Over the last 10 majors, McIlroy has seven top-10 finishes, two runner-ups and only one missed cut. Perhaps even more impressive is how McIlroy shifted his fate at U.S. Opens in particular. After missing the cut in three straight U.S. Opens from 2016 to 2018, the two-time winner has had five straight top-10 finishes in the event, including a runner-up last year in Los Angeles.

Despite not winning a major, McIlroy’s game has been sharpened and his approach has also evolved. What he says he would have called “boring” golf in his younger years has now become his go-to stylistic choice at U.S. Opens.

“I would say embracing the difficult conditions, embracing the style of golf needed to contend at a U.S. Open, embracing patience,” McIlroy said. “Explosiveness isn’t going to win a U.S. Open. It’s more methodically building your score over the course of four days and being okay with that. Honestly, it’s just more of a reframing of a mindset than anything else.”

Experience – and coming up just short at majors – has put McIlroy in a position where he has no choice but to lean on the fact that his game is ready to break through in the biggest stages.

‘I’ve played enough golf tournaments over my career that once it’s done, it’s done. You leave it in the past. You try to learn from whatever happened that given week,” McIlroy said. “The good thing about golf in particular is there’s always the next week, always an opportunity to get back up on the horse and try again.”

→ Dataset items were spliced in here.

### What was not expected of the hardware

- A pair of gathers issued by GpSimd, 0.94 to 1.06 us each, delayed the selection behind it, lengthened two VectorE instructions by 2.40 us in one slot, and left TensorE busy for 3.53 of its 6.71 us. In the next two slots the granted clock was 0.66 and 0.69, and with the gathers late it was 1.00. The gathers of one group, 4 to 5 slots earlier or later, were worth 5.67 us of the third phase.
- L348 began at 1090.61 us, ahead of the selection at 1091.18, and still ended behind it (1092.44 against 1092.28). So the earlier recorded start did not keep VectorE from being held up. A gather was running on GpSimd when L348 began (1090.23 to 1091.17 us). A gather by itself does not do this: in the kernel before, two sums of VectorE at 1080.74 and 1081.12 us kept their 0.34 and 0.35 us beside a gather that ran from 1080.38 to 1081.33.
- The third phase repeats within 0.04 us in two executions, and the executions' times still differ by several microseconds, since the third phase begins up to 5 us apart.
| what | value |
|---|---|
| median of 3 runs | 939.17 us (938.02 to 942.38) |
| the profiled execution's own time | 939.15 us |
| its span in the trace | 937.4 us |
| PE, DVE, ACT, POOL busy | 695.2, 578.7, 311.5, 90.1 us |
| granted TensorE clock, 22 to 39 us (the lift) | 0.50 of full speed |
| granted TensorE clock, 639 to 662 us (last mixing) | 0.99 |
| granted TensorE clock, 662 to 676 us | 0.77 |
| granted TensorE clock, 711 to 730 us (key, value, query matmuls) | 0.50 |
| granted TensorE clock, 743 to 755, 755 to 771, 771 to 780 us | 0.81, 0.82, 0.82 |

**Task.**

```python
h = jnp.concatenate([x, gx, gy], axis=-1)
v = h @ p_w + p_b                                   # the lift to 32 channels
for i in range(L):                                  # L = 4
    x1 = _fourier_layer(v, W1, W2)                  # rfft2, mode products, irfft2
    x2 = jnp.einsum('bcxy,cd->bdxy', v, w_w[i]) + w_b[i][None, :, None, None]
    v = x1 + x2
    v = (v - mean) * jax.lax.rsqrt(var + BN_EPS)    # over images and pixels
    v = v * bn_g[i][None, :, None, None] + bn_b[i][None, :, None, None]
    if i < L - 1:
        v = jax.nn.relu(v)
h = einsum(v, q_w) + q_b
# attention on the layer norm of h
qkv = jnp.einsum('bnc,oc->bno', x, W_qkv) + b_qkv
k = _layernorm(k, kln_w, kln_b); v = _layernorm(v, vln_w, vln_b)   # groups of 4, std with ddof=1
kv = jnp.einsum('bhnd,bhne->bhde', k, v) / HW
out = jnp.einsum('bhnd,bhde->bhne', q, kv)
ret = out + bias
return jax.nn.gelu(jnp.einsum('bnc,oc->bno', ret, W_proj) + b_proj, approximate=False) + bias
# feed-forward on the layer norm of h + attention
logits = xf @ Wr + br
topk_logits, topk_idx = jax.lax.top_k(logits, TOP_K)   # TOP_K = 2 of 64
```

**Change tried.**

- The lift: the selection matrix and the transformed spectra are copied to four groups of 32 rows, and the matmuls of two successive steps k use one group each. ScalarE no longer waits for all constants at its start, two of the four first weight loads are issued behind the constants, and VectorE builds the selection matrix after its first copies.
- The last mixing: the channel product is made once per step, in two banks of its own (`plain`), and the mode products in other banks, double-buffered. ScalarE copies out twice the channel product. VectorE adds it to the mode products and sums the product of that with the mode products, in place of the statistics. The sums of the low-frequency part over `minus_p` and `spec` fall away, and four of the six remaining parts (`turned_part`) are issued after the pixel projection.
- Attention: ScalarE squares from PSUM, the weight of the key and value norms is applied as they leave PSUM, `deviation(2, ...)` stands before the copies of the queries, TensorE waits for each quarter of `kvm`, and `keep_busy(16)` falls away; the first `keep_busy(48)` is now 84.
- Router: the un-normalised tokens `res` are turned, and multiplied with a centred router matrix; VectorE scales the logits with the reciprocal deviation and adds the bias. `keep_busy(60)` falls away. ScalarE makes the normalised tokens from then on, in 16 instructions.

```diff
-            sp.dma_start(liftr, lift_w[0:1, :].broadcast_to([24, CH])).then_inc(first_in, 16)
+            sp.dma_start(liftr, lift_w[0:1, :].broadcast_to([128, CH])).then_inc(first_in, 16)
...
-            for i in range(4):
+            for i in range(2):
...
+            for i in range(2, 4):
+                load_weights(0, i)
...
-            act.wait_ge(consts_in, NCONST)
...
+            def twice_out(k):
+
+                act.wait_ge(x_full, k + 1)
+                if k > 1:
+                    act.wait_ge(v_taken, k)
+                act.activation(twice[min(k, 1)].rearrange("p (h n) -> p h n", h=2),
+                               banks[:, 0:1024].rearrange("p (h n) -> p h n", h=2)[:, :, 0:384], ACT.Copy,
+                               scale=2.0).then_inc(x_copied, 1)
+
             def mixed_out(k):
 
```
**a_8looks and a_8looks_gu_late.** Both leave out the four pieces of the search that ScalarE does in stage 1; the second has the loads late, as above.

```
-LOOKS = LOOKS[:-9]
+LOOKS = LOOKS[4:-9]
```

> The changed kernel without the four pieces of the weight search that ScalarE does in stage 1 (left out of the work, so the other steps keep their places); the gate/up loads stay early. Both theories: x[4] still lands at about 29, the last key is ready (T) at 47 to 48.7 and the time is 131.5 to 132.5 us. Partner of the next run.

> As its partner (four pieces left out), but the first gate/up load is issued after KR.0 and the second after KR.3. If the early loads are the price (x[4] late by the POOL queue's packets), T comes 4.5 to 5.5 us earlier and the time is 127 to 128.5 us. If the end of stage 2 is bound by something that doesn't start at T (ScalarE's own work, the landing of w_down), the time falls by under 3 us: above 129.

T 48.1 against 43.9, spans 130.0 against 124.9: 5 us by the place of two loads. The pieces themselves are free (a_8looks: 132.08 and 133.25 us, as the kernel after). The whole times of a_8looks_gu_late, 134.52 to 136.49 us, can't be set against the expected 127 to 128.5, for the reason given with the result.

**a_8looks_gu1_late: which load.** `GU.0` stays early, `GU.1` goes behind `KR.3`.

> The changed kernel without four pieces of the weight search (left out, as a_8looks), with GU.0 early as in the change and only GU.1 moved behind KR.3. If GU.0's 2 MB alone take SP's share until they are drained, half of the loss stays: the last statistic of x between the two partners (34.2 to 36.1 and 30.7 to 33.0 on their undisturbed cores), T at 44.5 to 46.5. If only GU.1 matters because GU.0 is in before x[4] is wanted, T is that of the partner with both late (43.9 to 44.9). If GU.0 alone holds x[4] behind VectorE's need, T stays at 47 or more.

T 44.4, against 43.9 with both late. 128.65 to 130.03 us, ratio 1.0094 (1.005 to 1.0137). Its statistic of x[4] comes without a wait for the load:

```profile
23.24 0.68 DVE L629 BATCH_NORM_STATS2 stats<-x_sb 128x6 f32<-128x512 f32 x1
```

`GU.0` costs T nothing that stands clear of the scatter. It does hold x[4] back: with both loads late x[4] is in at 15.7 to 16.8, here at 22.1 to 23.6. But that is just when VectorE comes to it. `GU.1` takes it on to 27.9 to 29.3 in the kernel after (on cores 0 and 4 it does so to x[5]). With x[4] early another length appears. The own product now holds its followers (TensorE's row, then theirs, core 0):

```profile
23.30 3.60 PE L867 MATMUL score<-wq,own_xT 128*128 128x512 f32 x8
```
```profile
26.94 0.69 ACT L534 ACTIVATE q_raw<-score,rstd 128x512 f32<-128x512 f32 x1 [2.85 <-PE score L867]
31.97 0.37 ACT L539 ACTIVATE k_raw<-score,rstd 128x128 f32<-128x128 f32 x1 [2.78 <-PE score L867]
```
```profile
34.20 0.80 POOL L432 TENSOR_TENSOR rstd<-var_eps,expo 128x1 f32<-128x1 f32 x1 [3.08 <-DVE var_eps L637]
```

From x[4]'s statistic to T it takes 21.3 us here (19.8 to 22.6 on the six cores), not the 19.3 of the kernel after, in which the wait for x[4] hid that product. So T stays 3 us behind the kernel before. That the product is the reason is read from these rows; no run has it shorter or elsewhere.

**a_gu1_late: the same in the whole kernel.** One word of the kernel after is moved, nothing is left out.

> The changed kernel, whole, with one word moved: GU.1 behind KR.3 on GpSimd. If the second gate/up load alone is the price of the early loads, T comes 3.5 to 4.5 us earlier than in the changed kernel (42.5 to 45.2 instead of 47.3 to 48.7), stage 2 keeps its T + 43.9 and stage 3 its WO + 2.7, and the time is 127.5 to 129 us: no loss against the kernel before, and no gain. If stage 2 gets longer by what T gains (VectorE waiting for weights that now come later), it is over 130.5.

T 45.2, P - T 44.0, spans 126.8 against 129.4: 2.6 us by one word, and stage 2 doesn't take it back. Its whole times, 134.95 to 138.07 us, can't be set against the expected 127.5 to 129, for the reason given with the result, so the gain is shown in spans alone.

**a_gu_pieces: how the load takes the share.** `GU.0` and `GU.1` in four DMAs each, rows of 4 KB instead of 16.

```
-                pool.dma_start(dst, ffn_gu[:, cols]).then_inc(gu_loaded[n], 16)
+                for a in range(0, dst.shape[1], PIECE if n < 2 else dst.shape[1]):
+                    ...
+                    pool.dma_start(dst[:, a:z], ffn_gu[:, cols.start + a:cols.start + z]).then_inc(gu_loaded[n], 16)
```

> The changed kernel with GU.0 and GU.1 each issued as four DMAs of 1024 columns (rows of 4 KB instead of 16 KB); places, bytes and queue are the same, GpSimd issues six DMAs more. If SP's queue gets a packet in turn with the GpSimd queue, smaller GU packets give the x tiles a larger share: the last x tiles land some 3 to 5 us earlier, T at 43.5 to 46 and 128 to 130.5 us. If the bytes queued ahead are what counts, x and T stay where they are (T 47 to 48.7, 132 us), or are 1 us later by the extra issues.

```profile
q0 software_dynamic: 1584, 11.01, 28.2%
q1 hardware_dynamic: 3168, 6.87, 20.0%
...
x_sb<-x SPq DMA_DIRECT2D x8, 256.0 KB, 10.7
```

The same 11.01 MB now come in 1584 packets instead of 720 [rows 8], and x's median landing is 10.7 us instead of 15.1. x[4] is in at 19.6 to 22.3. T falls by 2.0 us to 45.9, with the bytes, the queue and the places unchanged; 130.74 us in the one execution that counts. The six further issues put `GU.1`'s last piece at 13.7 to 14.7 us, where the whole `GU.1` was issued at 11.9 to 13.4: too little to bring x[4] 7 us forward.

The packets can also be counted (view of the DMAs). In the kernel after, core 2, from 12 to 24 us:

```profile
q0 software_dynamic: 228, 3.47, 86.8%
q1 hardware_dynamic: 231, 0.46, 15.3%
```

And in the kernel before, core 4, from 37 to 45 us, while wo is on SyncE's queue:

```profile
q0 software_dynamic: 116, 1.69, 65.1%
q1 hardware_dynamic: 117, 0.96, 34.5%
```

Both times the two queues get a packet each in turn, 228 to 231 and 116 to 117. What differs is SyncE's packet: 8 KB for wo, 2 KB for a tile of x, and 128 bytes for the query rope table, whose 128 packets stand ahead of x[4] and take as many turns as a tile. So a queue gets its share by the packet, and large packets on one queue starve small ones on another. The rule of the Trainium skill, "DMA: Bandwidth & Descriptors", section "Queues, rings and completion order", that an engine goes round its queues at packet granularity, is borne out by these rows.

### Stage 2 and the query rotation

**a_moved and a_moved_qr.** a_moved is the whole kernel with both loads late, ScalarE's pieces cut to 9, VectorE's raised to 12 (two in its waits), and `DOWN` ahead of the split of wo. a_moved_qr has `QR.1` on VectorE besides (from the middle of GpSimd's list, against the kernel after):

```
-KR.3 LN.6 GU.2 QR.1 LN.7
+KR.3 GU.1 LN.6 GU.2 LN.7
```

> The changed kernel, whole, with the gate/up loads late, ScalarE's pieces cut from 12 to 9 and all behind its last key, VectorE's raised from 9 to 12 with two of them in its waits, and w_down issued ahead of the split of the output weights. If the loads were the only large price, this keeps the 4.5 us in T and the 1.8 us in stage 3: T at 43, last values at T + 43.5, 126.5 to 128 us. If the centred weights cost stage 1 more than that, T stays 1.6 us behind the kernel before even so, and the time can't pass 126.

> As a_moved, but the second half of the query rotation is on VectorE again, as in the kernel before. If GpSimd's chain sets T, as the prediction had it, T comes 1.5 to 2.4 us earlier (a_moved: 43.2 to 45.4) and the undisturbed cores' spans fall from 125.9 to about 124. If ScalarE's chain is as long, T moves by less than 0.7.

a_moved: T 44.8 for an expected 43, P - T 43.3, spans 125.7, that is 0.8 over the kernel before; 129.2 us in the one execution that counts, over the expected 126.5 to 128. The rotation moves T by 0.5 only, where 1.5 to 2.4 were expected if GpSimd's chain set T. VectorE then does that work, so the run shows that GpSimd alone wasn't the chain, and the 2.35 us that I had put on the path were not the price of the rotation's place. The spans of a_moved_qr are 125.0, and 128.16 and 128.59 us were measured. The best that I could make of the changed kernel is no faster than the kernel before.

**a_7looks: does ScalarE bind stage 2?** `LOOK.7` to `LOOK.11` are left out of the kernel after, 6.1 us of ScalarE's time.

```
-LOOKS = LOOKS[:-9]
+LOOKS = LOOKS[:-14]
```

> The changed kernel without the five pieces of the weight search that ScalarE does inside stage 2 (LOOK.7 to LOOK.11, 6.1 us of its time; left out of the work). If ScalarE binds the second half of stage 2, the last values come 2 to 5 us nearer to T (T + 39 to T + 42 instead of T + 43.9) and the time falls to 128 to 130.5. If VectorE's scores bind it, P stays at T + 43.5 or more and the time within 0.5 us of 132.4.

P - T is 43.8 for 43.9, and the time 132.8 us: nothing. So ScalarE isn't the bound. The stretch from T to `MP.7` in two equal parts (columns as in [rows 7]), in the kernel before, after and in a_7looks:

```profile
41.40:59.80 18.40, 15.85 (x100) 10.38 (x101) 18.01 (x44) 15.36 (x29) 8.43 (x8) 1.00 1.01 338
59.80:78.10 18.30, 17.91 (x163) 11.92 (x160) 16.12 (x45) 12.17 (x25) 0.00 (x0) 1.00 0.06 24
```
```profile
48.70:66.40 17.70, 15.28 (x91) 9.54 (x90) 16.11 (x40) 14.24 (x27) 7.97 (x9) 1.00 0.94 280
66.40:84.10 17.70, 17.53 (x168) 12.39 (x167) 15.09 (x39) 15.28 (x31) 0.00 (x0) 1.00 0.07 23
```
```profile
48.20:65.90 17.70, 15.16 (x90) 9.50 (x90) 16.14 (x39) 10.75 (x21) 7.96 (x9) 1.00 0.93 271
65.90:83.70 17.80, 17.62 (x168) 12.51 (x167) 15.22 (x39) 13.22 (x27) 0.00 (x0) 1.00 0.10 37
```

That perspective is also what prevents McIlroy from putting any kind of limitations or expectations on the rest of his career. When asked if he thinks of a number of wins or majors he wants to get to before he hangs it up, McIlroy balked at the notion, adding only that “being the most successful European in the game” is something that is within his reach.

“I think the only thing about trying to pick a number is that you’re setting yourself up for failure or disappointment,” McIlroy said. “There’s always going to be that tinge of what could have been. I don’t want to do that to myself. If someone would have told me at 20 years old I’d be sitting here at 35 and this is the career I’ve had, I would not have believed them and I would have been ecstatic.”

Instead of pondering what ifs, McIlroy chooses to look ahead to not just this week, where embracing yet another tough golf course could put the third-ranked player in the world in position to contend, but also to the next 10 years and think about what is possible if he continues to play at a high level.

“Whatever those numbers are, whatever the totals add up to,” he said. “I’ll accept that and feel like I’ve done pretty well for a little boy from Northern Ireland that dreamed of playing golf for a living one day.”